E’ ben tanto che non scrivo. Dai miei sessantatré … olè! Però ne son successe di cose. Ad esempio mi sono devastato con il lavoro. Complimentoni direte voi, e avete stramaledettamente ragione. Perché farsi male, così male da star male e pensare seriamente di non fare a farcela. Poi raduni quel poco di te stesso e vai avanti fino alla prossima fonte di frustrazione, ad un altro schiaffo al tuo amor proprio. tanto così va il mondo. però, c’è un però, o almeno c’è stato. Piccolo, intenso e gioioso. Il matrimonio di mio nipote.  L’emigrato. Sì perché se ha voluto fare ciò che sta facendo e nella maniera come lo sta facendo, ha detto “Ciaone Italia” e senza neppure prendere la valigia di cartone, ma semplicemente un trolley capiente e molto “à la pàge” se ne andato. Prima in terra albionica e in anni in cui la Brexit era solo una delle tante bizzarrie anglosassoni, ma come fuoco aveva braci ben cariche e il riusultato è davanti a tutti noi.

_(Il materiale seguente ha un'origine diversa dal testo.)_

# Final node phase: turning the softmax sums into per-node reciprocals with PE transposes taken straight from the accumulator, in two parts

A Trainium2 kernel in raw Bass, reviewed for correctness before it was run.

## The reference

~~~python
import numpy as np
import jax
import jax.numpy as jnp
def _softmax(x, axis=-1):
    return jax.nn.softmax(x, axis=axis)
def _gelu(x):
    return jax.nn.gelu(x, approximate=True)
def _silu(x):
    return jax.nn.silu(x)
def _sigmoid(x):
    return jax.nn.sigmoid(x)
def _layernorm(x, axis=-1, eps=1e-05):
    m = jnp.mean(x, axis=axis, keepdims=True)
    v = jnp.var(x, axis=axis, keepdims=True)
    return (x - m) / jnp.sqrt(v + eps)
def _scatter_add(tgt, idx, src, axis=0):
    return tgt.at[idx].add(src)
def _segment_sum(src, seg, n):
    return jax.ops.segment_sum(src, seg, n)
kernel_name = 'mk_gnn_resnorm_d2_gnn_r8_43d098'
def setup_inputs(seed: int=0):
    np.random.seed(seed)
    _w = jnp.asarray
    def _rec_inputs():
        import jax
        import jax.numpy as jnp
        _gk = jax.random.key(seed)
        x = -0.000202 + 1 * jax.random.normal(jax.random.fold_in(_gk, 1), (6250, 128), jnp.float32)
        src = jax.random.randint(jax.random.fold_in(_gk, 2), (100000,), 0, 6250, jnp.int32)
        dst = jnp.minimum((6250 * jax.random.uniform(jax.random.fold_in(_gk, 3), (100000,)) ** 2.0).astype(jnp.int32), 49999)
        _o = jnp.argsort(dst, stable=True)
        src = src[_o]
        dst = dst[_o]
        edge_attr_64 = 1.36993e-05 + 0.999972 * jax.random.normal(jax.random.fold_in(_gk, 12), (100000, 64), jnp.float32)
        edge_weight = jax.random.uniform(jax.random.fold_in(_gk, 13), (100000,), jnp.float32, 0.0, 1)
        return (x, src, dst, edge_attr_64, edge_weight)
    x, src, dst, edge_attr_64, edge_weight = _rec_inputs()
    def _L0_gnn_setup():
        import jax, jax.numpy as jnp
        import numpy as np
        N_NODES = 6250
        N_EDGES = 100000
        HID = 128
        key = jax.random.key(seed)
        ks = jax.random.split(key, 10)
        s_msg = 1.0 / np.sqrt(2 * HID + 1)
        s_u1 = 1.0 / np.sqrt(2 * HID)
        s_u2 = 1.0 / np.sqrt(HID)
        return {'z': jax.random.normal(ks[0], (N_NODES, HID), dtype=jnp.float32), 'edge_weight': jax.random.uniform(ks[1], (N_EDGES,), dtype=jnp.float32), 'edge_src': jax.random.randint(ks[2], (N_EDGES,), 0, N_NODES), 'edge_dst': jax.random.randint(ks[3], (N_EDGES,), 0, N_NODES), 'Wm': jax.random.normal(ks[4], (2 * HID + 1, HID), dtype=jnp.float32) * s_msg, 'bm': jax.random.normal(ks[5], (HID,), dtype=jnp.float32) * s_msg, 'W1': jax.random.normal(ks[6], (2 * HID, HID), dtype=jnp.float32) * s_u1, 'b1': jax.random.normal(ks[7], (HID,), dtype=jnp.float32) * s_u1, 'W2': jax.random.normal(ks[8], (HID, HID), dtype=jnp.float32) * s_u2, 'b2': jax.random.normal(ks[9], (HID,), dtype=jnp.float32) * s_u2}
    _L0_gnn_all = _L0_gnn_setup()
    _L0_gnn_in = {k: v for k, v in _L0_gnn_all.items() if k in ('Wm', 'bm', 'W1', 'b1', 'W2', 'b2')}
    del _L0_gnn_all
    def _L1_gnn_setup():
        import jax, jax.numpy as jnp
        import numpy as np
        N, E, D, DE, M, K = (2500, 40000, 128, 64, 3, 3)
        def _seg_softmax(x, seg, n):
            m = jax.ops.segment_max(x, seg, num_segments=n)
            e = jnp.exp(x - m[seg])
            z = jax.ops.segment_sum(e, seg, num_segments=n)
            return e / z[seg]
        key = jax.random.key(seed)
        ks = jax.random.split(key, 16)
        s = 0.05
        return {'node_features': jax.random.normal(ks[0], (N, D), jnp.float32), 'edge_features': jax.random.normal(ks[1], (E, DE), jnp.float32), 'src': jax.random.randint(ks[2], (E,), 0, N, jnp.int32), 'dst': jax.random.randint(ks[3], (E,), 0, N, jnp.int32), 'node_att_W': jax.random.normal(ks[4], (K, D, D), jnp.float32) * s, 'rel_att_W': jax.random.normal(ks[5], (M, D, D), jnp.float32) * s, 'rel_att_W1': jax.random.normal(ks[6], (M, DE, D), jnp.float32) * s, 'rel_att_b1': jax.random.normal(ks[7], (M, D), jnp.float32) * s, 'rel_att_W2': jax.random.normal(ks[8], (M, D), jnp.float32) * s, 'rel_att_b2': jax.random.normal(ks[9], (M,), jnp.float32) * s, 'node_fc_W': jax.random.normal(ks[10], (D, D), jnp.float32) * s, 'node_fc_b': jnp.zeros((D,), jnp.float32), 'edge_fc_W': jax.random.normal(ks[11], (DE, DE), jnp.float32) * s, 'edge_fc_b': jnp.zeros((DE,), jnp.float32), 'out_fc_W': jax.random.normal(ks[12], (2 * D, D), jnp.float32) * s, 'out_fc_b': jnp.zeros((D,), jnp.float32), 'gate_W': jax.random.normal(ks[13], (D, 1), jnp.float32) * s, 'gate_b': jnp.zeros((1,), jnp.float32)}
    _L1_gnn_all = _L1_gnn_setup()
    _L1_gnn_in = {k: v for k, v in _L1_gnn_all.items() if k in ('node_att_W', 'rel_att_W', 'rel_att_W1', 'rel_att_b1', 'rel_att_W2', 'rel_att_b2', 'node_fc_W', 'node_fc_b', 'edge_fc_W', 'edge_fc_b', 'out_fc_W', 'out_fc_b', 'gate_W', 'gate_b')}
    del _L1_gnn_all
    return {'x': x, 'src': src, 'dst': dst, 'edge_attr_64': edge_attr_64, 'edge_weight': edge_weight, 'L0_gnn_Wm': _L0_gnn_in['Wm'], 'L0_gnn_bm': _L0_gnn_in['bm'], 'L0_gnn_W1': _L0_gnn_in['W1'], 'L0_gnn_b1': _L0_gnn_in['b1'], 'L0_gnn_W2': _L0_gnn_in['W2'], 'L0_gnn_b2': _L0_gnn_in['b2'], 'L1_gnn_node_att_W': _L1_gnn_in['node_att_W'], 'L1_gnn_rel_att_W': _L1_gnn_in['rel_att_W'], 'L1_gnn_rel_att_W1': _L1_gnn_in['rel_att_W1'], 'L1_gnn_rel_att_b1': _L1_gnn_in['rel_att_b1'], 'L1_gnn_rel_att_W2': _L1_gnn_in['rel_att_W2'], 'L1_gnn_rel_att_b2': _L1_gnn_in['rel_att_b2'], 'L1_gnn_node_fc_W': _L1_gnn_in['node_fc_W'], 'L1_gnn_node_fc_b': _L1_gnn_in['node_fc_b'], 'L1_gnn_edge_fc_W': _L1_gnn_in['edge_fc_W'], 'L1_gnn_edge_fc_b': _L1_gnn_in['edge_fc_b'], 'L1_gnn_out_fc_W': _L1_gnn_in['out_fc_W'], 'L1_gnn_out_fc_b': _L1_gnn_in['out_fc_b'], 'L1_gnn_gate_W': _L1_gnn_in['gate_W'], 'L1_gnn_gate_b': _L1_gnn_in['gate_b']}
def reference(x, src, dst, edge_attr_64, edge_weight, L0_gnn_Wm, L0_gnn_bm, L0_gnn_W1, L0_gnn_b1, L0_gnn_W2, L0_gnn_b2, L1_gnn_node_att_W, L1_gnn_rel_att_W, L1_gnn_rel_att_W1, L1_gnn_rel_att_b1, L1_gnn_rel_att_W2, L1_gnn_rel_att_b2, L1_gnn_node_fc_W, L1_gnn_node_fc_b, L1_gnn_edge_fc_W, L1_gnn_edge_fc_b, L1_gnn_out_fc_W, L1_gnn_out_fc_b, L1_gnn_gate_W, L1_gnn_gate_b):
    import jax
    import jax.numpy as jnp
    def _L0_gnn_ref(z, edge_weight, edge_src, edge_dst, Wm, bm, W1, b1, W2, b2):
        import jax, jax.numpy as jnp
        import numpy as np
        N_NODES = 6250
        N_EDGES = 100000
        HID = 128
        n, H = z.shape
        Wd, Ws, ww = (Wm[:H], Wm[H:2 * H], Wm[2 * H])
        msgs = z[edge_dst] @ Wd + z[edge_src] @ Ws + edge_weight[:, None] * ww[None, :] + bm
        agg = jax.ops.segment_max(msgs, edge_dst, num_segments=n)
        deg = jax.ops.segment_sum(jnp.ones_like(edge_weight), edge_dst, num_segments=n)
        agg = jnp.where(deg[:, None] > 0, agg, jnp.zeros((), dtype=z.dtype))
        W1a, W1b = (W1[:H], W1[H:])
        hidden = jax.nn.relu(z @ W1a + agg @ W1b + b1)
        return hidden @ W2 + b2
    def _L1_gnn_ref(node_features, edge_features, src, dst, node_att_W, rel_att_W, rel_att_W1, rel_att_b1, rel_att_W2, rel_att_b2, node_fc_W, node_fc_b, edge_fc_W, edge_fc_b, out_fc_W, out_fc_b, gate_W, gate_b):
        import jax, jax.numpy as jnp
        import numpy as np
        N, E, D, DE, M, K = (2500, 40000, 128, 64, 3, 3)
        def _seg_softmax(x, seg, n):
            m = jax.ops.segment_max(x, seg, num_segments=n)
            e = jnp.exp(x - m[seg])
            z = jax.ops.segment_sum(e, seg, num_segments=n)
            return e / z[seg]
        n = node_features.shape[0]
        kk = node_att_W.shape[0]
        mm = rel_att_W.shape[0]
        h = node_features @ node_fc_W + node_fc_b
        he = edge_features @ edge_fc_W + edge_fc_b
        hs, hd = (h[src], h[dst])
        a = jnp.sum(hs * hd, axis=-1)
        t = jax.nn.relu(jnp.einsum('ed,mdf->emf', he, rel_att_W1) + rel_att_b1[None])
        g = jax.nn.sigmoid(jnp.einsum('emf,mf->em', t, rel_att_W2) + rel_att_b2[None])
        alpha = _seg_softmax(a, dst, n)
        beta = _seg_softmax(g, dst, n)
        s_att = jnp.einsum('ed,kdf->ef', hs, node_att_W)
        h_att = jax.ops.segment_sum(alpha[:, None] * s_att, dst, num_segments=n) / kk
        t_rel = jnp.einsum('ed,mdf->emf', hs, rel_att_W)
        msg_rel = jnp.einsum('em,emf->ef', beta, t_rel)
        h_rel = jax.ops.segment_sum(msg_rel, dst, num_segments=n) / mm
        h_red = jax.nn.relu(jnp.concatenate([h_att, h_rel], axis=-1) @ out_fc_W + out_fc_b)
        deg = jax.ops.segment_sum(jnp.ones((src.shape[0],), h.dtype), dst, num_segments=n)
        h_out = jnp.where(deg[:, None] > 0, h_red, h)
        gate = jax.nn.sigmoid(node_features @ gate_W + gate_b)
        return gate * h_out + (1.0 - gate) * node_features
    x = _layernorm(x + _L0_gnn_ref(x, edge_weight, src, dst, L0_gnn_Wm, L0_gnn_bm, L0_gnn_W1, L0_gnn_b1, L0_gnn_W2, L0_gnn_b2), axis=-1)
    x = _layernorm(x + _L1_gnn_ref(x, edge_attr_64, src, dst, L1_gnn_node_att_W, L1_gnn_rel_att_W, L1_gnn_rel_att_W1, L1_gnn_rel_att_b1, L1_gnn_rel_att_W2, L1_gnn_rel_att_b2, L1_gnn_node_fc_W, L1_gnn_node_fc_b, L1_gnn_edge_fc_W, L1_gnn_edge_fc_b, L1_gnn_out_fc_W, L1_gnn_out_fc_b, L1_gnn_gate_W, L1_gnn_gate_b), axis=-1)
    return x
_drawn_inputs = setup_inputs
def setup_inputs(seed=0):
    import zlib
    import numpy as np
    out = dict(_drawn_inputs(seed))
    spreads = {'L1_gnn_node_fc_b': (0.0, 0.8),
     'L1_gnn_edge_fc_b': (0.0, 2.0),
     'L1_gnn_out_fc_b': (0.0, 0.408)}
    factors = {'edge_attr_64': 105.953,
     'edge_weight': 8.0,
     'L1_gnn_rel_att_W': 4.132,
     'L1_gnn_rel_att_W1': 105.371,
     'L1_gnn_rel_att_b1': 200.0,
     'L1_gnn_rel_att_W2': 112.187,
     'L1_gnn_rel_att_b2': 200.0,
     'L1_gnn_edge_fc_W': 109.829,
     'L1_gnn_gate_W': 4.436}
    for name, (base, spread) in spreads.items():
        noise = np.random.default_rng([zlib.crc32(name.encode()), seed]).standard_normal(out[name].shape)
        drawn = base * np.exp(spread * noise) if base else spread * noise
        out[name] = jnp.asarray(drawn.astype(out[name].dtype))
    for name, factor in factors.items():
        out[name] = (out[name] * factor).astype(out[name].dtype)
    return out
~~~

Poi  il richiamo teutonico è stato più forte o forse, e questi son i tempi, l’odore dei soldi è stato un vero aroma inebriante. Non nascondiamoci dietro al dito, non postiamoci come maestrini. “Pecunia non olet” e vai dove ci sono. Il cuore è un organo, pompa sangue e tanto basta. Punto. Però e c’è un altro però … Va bene il peculio, va bene l’ordine e la precisione, ma a scombinare le carte ci pensa quel vecchio  imbroglione di Cupido, che mescolando frecce amorose, festività anglossassoni e la sfrontatezza della gioventù, ha piazzato il colpo basso e il nipotone è crollato. Non che volesse vivere una vita ascetica e cos’altro, ma anche a lui l’amor fu galeotto. Non in forma di libro, ma racchiuso in poco più di 160 centimetri di donna e che donna. In buona sostanza da un paesello spalmato tra un grande fiume e un pugno di colline, da una parte, e dall’altra parte, mettici un oceano di mezzo e un luogo dove jungla e civiltà si alternano con motivi misteriosi, mettici una città nata intorno ad una fabbrica, ecco che poi arrivi al matrimonio.

Forse il più multi etnico, multiculturale cui io abbia mai partecipato. Gente dalle Filippine, Mongolia, Cina, Russia asiatica, India e Australia quelli che sono arrivati da più lontano. Poi Finlandia, Russia Europea, Ucraina, Germania per ovvi motivi, Belgio, Olanda, Portogallo  (Il padre della sposa) Inghilterra e Scozia,  Italia (quasi tutte le regioni, nessuno del Molise e della Campania, però due sardi e un triestino) e spingendosi ancora più ad ovest Guyana Britannica, la terra d’origine della sposa con famiglia e amici, Stati Uniti e Canada. Insomma sono stati due giorni all’insegna del più improbabile melting-pop, fatto di un italinglish straordinario, tanto che ogni imbarazzo è stato ampiamente superato. Voi anche per gli “spritz” consumati, soprattutto da chi, con gli alcolici ha degli stop imposti  piuttosto pressanti. Voi anche per il vino italiano che ha scorso a fiumi. Altro che il vinello tedesco, un bianchetto un po’ anemico, che contro i nostri rossi “de panza” , ben poco ha poturo fare.  I tedeschi si sono difesi egregiamente con la birra e i wurstel e lo stinco di maiale (Non c’è storia il loro è veramente un giulebbe), poi però … Il deserto. Assolutamente. Comunque la festa è riuscita gli sposi si sono sposati e amici e parenti li hanno festeggiati e se l’inglese non era marca Oxford, ma … Marca Leone, si sorrideva sempre e comunque, tanto che le rughe del sorriso si sono impresse nel cuore di ciascuno e per una volta il cuore non è stato solo una pompa.

Ora si è tornati alla normalità, al caldo e alla quotidiana frustrazione.

Ci si sente tra un po’ … Tra tanto … Nin zò!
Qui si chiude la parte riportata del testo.